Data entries
BEGIN

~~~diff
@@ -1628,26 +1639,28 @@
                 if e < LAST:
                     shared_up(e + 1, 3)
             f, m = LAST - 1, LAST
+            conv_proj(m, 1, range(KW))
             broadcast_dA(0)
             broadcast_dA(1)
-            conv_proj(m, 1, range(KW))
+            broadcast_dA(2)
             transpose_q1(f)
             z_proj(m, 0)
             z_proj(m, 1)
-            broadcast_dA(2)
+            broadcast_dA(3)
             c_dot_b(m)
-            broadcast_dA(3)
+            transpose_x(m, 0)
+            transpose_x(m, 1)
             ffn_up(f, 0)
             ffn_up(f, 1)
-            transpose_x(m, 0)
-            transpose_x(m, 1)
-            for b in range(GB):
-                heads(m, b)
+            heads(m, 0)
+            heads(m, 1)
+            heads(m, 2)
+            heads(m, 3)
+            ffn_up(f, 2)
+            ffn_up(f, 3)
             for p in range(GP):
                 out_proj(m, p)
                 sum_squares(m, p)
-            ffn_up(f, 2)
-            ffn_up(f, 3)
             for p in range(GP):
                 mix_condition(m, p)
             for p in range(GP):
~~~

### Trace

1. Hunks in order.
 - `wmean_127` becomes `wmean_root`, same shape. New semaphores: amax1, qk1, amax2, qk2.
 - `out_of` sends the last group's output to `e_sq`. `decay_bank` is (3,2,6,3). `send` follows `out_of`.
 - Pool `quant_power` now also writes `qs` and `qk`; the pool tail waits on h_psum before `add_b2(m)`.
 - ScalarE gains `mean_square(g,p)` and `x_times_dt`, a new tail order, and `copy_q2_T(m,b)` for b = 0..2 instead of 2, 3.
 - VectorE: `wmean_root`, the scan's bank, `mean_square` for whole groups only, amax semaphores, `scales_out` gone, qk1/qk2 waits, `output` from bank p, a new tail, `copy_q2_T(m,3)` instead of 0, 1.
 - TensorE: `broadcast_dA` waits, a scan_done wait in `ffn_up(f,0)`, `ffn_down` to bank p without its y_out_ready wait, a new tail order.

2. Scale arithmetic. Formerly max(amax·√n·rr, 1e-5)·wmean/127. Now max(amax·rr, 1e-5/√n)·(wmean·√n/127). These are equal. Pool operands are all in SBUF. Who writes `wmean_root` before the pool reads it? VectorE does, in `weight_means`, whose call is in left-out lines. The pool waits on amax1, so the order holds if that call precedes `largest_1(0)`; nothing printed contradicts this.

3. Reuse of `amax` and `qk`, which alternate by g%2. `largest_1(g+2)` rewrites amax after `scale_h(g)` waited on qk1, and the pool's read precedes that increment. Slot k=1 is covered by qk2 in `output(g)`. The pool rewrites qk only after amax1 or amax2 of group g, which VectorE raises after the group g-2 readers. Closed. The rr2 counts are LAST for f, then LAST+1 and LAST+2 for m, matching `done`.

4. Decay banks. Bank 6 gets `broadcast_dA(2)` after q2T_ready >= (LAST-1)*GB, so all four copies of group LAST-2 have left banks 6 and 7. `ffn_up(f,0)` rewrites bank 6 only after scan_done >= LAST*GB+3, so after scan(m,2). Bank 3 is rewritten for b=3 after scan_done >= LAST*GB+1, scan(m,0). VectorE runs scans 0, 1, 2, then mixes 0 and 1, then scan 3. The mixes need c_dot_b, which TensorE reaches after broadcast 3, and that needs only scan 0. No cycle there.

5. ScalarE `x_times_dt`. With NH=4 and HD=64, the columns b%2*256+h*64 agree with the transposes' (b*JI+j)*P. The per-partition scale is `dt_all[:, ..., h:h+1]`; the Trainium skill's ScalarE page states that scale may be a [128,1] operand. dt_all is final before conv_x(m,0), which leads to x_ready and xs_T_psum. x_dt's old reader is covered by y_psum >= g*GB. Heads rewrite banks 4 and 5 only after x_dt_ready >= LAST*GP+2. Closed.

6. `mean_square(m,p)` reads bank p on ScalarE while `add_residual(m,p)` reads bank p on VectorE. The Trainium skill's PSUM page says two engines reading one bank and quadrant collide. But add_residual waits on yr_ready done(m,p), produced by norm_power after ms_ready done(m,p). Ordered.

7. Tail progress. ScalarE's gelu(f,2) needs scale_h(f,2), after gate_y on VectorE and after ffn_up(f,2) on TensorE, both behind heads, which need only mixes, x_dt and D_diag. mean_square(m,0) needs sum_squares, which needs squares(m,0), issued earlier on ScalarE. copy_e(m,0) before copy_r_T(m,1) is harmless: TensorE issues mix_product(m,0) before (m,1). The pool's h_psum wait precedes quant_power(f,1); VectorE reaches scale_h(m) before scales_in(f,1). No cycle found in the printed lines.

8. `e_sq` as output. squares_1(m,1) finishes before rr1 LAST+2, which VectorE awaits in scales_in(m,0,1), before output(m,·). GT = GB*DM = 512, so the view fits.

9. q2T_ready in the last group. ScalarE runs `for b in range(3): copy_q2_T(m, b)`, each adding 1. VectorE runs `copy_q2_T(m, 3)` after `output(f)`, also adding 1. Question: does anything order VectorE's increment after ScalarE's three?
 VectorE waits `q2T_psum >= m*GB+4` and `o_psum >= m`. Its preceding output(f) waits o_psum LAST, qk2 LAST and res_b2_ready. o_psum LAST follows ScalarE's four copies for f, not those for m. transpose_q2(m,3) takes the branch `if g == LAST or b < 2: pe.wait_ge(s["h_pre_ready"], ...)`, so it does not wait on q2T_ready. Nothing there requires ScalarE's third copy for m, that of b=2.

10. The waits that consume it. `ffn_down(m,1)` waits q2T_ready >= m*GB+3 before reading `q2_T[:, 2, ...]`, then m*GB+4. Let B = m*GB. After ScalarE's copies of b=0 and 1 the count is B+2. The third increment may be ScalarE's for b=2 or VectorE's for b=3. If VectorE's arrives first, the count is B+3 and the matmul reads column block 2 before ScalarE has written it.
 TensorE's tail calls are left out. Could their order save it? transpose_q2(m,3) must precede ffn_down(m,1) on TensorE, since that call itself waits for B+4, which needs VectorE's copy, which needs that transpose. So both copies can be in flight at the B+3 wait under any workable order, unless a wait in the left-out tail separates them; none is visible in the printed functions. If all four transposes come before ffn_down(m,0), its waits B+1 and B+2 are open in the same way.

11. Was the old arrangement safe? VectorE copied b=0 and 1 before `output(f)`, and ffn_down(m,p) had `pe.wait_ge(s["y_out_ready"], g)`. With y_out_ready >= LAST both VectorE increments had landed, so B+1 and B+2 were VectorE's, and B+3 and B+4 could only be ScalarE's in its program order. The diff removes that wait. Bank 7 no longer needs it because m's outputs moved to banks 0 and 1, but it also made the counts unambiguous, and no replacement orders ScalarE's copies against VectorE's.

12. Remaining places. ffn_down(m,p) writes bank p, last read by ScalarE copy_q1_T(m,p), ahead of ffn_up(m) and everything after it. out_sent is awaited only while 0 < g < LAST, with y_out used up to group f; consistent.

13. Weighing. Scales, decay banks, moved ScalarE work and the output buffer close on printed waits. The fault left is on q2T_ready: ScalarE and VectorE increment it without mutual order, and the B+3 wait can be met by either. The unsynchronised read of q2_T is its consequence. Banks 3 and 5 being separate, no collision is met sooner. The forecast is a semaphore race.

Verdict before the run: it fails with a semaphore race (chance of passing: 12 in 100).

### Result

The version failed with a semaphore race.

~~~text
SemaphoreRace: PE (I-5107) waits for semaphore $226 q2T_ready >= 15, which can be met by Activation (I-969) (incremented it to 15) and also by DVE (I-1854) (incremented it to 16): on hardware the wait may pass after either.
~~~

END

Work to be completed.
Among the records above, repeat exactly the line with "sends the last", the line with "3. Reuse of", and every line in between, and only those.

Solution.
 - `out_of` sends the last group's output to `e_sq`. `decay_bank` is (3,2,6,3). `send` follows `out_of`.
 - Pool `quant_power` now also writes `qs` and `qk`; the pool tail waits on h_psum before `add_b2(m)`.
 - ScalarE gains `mean_square(g,p)` and `x_times_dt`, a new tail order, and `copy_q2_T(m,b)` for b = 0..2 instead of 2, 3.
 - VectorE: `wmean_root`, the scan's bank, `mean_square` for whole groups only, amax semaphores, `scales_out` gone, qk1/qk2 waits, `output` from bank p, a new tail, `copy_q2_T(m,3)` instead of 0, 1.
 - TensorE: `broadcast_dA` waits, a scan_done wait in `ffn_up(f,0)`, `ffn_down` to bank p without its y_out_ready wait, a new tail order.

2. Scale arithmetic. Formerly max(amax·√n·rr, 1e-5)·wmean/127. Now max(amax·rr, 1e-5/√n)·(wmean·√n/127). These are equal. Pool operands are all in SBUF. Who writes `wmean_root` before the pool reads it? VectorE does, in `weight_means`, whose call is in left-out lines. The pool waits on amax1, so the order holds if that call precedes `largest_1(0)`; nothing printed contradicts this.

3. Reuse of `amax` and `qk`, which alternate by g%2. `largest_1(g+2)` rewrites amax after `scale_h(g)` waited on qk1, and the pool's read precedes that increment. Slot k=1 is covered by qk2 in `output(g)`. The pool rewrites qk only after amax1 or amax2 of group g, which VectorE raises after the group g-2 readers. Closed. The rr2 counts are LAST for f, then LAST+1 and LAST+2 for m, matching `done`.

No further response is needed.